TASK DIRECTIONS: Below are some records; quote exactly the lines from the one that contains "cannot be read." through the one that contains "17. w_o is now", inclusive, and no others.

Dataset records:

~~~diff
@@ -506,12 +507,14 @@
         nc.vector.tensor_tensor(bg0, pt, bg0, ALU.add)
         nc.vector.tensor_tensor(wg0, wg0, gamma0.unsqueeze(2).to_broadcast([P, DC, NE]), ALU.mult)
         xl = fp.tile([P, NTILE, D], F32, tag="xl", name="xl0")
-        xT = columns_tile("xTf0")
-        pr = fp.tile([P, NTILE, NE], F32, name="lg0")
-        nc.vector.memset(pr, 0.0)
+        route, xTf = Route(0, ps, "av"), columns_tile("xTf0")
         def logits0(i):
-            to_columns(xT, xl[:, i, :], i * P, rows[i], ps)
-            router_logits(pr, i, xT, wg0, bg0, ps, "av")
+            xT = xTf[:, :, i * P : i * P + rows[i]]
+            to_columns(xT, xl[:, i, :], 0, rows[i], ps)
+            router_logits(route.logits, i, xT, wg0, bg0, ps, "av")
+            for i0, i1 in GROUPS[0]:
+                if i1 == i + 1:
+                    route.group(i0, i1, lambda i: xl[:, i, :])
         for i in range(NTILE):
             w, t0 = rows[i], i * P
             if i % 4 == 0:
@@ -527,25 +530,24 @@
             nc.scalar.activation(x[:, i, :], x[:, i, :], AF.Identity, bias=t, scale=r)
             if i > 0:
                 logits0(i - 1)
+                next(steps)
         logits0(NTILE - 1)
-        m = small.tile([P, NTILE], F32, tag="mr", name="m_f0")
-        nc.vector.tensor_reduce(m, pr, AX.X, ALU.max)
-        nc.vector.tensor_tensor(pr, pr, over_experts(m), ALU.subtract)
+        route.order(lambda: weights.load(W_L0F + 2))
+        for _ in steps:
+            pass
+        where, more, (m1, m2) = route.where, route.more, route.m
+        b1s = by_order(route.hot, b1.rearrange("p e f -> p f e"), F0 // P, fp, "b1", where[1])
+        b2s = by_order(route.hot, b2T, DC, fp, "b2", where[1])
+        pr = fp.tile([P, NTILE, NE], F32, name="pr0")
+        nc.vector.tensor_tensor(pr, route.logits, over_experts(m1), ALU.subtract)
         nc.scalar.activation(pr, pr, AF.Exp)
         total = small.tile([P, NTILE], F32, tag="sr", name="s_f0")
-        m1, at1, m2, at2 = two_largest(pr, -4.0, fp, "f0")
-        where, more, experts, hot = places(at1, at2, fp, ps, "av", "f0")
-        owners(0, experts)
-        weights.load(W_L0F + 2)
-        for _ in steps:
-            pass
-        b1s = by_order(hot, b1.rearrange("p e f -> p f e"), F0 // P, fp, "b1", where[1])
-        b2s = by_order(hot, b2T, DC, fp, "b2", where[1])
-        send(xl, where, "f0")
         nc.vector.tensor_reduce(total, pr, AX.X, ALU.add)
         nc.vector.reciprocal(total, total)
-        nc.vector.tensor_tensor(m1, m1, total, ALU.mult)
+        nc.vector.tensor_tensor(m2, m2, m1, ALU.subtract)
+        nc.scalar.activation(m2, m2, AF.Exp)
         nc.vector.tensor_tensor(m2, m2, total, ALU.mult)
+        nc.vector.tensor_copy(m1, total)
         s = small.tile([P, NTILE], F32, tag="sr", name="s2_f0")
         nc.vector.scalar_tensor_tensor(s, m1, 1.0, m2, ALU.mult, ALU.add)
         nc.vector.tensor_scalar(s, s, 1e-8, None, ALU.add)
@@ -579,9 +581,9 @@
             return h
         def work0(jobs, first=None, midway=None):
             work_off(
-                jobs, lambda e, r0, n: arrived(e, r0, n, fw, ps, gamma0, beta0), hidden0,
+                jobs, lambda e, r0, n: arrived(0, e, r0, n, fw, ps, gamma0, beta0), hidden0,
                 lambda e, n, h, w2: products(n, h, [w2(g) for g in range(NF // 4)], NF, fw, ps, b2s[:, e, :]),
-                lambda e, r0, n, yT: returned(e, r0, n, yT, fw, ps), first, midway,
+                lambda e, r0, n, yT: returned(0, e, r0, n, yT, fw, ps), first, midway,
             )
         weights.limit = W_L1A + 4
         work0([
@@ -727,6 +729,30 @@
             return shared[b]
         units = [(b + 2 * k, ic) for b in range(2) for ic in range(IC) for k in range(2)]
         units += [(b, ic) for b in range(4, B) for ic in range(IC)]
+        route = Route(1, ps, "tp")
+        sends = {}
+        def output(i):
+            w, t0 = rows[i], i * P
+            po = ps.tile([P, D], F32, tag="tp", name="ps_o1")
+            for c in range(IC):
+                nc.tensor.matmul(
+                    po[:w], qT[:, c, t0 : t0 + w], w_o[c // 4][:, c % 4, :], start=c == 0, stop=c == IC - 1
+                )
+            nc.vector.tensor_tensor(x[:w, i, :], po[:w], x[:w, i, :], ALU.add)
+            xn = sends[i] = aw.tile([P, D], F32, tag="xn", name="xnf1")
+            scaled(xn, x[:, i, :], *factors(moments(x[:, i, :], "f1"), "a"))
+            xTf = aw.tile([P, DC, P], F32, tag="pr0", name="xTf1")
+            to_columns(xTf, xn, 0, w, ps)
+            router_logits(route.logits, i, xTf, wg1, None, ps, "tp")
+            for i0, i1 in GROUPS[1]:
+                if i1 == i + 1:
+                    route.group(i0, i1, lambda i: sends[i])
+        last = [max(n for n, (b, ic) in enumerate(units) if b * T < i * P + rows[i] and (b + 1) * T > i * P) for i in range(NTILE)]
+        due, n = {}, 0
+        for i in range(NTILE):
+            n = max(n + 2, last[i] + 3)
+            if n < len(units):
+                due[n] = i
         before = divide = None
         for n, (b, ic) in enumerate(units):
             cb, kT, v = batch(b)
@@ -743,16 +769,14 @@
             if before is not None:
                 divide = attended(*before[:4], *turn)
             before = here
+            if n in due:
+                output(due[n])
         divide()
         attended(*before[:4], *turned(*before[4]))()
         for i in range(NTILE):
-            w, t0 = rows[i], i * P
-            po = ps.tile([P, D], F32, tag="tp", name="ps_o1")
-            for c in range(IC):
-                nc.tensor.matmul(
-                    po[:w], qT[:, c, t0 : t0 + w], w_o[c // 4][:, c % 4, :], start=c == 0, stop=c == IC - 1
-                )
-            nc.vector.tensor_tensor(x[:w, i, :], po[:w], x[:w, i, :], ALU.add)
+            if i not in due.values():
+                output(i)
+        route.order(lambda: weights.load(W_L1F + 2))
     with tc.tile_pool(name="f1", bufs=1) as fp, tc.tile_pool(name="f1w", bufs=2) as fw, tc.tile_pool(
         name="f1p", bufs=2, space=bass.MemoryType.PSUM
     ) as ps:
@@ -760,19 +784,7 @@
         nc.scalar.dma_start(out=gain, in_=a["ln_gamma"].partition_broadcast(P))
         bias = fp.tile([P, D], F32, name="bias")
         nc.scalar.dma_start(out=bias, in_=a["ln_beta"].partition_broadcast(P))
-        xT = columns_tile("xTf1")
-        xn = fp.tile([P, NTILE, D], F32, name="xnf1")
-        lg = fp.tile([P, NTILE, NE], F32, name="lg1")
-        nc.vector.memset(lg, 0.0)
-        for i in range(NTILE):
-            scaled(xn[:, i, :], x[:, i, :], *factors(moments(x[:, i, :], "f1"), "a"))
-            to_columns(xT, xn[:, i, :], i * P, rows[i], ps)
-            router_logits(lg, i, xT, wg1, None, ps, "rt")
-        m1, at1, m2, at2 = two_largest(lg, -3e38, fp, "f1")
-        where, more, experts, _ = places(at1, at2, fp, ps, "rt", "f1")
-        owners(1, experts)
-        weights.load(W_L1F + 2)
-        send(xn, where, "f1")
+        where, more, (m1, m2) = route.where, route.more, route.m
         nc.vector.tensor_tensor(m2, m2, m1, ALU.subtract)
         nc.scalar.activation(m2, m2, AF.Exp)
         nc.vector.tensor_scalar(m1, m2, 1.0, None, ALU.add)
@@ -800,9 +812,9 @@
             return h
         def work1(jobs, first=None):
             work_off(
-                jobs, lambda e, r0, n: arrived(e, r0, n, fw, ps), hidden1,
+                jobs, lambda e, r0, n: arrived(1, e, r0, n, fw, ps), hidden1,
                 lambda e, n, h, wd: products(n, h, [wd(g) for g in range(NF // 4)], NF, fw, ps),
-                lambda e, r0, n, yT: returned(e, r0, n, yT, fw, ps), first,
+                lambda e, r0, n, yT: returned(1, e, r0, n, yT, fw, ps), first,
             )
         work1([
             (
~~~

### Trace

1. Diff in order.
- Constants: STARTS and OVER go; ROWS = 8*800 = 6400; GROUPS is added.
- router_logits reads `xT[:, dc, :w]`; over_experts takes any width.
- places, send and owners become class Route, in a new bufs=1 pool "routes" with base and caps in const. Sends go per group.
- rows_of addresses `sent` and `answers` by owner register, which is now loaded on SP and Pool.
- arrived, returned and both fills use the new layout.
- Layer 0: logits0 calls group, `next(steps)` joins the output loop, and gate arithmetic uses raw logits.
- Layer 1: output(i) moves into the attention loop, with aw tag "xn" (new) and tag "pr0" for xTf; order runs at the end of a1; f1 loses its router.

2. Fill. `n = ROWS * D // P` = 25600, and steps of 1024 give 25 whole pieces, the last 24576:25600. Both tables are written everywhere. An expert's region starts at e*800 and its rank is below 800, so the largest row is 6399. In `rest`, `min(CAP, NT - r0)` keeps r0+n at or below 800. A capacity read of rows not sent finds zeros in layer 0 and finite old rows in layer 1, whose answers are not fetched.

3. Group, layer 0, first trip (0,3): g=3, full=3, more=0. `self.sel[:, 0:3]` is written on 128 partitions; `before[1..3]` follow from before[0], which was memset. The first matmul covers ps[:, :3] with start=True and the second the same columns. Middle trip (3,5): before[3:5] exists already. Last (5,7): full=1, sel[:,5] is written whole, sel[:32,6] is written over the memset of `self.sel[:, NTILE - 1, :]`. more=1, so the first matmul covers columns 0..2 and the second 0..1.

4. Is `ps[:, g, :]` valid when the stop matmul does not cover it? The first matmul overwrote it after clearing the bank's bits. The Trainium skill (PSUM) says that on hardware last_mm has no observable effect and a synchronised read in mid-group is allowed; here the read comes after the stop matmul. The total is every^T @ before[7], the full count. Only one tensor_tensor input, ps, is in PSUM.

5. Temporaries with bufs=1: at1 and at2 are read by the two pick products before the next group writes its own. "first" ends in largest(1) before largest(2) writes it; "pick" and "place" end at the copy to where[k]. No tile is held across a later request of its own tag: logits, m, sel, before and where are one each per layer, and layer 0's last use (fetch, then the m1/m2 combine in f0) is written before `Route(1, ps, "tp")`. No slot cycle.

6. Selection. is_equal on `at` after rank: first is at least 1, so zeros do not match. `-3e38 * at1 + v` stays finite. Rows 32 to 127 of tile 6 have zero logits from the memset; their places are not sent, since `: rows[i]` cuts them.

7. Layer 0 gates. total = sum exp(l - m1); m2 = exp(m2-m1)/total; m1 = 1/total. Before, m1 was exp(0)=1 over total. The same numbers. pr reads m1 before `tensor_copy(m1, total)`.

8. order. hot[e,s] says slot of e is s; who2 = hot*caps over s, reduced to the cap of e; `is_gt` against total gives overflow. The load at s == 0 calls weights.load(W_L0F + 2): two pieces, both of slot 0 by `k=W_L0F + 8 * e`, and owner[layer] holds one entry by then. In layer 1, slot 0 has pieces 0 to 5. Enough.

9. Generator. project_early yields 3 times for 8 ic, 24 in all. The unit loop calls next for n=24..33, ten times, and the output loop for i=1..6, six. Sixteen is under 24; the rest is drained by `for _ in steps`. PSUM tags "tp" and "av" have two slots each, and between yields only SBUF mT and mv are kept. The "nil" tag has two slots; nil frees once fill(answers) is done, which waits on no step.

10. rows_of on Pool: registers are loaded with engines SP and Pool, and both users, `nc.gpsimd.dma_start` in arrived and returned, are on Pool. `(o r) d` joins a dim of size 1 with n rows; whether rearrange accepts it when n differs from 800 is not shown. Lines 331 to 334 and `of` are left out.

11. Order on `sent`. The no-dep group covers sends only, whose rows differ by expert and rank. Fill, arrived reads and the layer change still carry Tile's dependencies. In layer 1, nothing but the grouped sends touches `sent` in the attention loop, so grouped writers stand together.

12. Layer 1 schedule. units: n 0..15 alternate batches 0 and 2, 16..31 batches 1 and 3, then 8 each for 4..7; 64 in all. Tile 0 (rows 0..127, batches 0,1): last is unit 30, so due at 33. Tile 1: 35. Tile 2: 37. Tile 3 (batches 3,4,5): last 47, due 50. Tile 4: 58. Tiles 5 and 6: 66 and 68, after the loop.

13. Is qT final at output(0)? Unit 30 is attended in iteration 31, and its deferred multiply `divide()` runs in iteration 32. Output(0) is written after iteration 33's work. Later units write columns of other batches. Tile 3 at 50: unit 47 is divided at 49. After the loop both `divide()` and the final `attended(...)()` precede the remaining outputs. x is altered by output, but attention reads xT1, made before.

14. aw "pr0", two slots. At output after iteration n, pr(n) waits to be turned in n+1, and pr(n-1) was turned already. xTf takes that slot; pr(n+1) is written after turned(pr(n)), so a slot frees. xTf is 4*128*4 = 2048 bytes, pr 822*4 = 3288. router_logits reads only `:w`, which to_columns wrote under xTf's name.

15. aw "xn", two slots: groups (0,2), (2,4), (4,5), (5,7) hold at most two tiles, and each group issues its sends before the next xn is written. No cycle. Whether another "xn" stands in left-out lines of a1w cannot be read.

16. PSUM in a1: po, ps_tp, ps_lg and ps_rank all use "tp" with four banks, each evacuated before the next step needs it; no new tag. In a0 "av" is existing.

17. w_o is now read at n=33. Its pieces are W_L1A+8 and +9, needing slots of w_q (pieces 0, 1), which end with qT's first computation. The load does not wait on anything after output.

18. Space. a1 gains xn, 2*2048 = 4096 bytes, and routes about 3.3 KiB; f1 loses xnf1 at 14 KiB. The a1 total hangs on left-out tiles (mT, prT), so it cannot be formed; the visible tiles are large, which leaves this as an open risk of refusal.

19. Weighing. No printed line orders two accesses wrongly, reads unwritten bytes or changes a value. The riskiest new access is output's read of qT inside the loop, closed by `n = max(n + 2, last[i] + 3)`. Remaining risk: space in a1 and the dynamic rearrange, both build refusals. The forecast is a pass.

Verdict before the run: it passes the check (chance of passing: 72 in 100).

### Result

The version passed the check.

EXERCISE RESULT:
15. aw "xn", two slots: groups (0,2), (2,4), (4,5), (5,7) hold at most two tiles, and each group issues its sends before the next xn is written. No cycle. Whether another "xn" stands in left-out lines of a1w cannot be read.

16. PSUM in a1: po, ps_tp, ps_lg and ps_rank all use "tp" with four banks, each evacuated before the next step needs it; no new tag. In a0 "av" is existing.

17. w_o is now read at n=33. Its pieces are W_L1A+8 and +9, needing slots of w_q (pieces 0, 1), which end with qT's first computation. The load does not wait on anything after output.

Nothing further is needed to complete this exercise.